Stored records

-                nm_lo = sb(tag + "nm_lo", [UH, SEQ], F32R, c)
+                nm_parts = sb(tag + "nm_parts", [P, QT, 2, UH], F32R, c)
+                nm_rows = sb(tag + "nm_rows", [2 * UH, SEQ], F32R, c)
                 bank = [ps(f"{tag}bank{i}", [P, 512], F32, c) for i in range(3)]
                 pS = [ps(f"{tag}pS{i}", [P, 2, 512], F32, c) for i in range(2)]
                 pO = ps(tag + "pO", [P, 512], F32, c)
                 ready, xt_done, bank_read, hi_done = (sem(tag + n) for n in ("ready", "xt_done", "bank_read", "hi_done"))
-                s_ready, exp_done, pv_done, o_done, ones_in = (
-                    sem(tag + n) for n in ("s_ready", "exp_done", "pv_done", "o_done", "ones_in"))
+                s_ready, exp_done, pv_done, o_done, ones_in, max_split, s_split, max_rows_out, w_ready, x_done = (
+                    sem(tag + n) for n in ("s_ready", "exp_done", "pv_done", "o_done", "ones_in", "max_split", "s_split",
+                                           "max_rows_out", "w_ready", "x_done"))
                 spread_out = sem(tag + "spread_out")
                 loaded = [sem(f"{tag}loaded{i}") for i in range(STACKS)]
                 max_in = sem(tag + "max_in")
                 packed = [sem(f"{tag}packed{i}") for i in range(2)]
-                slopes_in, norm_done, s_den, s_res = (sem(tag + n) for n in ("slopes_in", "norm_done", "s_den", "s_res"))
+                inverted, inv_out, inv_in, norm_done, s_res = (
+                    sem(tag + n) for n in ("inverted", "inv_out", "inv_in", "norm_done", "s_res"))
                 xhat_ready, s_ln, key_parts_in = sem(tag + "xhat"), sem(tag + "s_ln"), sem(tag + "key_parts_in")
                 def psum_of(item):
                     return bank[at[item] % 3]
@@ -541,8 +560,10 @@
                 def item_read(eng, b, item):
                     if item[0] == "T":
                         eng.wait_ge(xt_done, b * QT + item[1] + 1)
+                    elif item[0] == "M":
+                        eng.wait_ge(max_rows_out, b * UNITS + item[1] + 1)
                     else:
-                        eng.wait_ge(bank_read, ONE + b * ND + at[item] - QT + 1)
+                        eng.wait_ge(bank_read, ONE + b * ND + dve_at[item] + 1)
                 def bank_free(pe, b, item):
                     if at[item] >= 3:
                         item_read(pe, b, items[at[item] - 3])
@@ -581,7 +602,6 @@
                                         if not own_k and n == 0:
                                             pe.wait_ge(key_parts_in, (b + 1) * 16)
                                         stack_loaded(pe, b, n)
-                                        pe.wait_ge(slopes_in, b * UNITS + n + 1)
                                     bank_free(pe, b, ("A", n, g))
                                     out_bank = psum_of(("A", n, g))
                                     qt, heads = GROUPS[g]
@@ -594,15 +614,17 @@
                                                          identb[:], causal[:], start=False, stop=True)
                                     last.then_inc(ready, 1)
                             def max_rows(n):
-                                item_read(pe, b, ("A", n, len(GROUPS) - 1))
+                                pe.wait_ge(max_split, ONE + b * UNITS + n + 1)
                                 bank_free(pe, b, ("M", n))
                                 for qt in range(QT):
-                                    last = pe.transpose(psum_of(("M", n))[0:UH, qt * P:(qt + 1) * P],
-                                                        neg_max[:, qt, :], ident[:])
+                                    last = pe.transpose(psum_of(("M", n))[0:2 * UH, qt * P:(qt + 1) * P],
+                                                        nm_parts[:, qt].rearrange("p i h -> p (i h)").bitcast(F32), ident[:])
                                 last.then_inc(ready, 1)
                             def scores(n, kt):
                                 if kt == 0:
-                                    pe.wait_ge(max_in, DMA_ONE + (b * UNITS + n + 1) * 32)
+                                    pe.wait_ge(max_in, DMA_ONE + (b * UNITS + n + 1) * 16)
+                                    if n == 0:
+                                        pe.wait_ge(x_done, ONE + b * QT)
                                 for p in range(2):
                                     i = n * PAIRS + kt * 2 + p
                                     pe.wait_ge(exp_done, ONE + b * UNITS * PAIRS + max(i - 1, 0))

==

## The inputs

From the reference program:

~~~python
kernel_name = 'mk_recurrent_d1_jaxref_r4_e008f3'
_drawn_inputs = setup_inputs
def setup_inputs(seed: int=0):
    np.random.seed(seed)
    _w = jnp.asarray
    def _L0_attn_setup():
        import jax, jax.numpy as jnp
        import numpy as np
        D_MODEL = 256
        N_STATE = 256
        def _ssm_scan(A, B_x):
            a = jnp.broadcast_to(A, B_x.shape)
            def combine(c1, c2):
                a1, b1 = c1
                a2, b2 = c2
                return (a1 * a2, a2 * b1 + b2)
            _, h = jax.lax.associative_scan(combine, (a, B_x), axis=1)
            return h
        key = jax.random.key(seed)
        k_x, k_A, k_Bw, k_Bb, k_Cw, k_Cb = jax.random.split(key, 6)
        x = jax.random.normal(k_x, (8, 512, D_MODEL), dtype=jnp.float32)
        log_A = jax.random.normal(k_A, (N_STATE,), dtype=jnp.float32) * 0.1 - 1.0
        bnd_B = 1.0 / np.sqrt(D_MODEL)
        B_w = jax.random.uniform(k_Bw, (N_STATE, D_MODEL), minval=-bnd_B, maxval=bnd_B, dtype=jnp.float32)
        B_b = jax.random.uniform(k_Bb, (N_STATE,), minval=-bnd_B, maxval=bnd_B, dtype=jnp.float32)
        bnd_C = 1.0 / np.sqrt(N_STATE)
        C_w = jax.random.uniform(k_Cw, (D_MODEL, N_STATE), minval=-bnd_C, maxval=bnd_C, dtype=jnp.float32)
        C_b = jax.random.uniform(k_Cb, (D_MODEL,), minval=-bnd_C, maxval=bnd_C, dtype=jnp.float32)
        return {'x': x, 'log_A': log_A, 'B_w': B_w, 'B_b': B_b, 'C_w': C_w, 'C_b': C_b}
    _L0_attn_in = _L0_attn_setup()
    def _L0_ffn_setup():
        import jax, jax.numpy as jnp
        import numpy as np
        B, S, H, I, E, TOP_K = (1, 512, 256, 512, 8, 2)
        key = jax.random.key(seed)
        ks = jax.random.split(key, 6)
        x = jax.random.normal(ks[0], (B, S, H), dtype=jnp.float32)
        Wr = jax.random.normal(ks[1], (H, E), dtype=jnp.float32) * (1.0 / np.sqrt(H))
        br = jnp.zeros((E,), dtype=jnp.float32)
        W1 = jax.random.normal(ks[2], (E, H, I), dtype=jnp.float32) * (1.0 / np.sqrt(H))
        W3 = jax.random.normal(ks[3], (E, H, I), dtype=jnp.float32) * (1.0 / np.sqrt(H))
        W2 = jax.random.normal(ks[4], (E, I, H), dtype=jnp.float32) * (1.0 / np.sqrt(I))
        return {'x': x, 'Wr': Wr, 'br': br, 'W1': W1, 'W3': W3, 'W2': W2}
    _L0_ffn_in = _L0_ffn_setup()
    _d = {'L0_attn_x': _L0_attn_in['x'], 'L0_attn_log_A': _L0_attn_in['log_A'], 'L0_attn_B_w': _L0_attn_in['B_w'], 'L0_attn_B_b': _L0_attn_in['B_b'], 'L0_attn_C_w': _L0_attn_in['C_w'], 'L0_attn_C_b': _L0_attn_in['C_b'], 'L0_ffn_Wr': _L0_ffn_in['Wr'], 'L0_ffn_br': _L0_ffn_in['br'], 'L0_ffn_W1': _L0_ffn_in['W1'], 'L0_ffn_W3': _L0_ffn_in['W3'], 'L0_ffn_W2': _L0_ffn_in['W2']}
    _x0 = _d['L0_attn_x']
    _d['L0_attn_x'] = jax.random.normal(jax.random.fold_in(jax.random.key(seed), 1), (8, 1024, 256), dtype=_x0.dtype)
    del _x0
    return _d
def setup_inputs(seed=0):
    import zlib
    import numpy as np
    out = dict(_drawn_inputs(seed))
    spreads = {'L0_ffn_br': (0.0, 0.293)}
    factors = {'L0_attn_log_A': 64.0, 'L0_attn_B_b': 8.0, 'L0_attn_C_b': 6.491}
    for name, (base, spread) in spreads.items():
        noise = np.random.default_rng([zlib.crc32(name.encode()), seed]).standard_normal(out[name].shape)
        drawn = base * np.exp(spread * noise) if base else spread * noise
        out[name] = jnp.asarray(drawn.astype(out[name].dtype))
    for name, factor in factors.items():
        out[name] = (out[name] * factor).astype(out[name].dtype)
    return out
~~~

--

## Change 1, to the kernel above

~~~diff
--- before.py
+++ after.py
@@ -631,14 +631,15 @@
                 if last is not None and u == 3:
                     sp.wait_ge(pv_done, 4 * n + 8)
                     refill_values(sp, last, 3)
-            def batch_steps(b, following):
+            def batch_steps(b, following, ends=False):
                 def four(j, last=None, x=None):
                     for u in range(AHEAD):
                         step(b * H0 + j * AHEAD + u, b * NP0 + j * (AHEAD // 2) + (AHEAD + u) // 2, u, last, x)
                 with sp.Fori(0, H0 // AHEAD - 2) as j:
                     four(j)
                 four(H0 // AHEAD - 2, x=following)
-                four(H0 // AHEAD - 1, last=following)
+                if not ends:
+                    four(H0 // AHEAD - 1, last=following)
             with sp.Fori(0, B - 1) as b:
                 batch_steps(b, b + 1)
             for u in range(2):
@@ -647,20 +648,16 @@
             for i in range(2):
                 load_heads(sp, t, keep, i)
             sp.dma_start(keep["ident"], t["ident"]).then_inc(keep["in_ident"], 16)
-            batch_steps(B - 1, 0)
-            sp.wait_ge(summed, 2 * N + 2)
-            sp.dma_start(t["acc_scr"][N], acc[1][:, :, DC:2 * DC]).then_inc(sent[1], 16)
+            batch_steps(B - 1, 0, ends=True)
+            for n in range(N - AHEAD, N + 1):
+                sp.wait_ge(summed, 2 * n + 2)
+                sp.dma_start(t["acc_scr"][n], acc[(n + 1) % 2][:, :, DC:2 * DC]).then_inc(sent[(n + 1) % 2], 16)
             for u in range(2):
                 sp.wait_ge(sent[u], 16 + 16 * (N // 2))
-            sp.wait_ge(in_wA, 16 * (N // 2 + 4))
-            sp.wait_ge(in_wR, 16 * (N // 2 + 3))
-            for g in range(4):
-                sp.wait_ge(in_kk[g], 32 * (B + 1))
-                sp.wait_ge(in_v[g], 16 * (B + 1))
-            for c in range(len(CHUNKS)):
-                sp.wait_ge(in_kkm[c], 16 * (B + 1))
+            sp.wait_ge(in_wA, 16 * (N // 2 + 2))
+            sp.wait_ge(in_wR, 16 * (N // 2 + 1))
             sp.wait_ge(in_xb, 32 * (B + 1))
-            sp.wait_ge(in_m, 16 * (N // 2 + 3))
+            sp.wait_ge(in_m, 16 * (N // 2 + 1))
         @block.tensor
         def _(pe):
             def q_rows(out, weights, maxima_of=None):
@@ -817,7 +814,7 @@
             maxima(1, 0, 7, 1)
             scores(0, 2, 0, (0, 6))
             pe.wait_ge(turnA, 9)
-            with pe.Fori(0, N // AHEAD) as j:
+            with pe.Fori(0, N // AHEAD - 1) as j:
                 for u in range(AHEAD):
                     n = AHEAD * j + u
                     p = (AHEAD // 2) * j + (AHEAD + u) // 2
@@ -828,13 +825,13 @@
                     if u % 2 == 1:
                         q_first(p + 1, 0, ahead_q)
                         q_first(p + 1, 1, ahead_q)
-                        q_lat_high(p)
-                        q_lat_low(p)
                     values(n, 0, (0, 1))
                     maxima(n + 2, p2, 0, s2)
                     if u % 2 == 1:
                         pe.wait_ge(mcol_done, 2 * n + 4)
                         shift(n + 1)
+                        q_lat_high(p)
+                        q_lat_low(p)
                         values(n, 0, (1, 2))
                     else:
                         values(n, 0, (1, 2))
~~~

Assignment:
In the records, locate each line holding the string "with" and copy it.

Solution for this exercise:
                 with sp.Fori(0, H0 // AHEAD - 2) as j:
             with sp.Fori(0, B - 1) as b:
-            with pe.Fori(0, N // AHEAD) as j:
+            with pe.Fori(0, N // AHEAD - 1) as j:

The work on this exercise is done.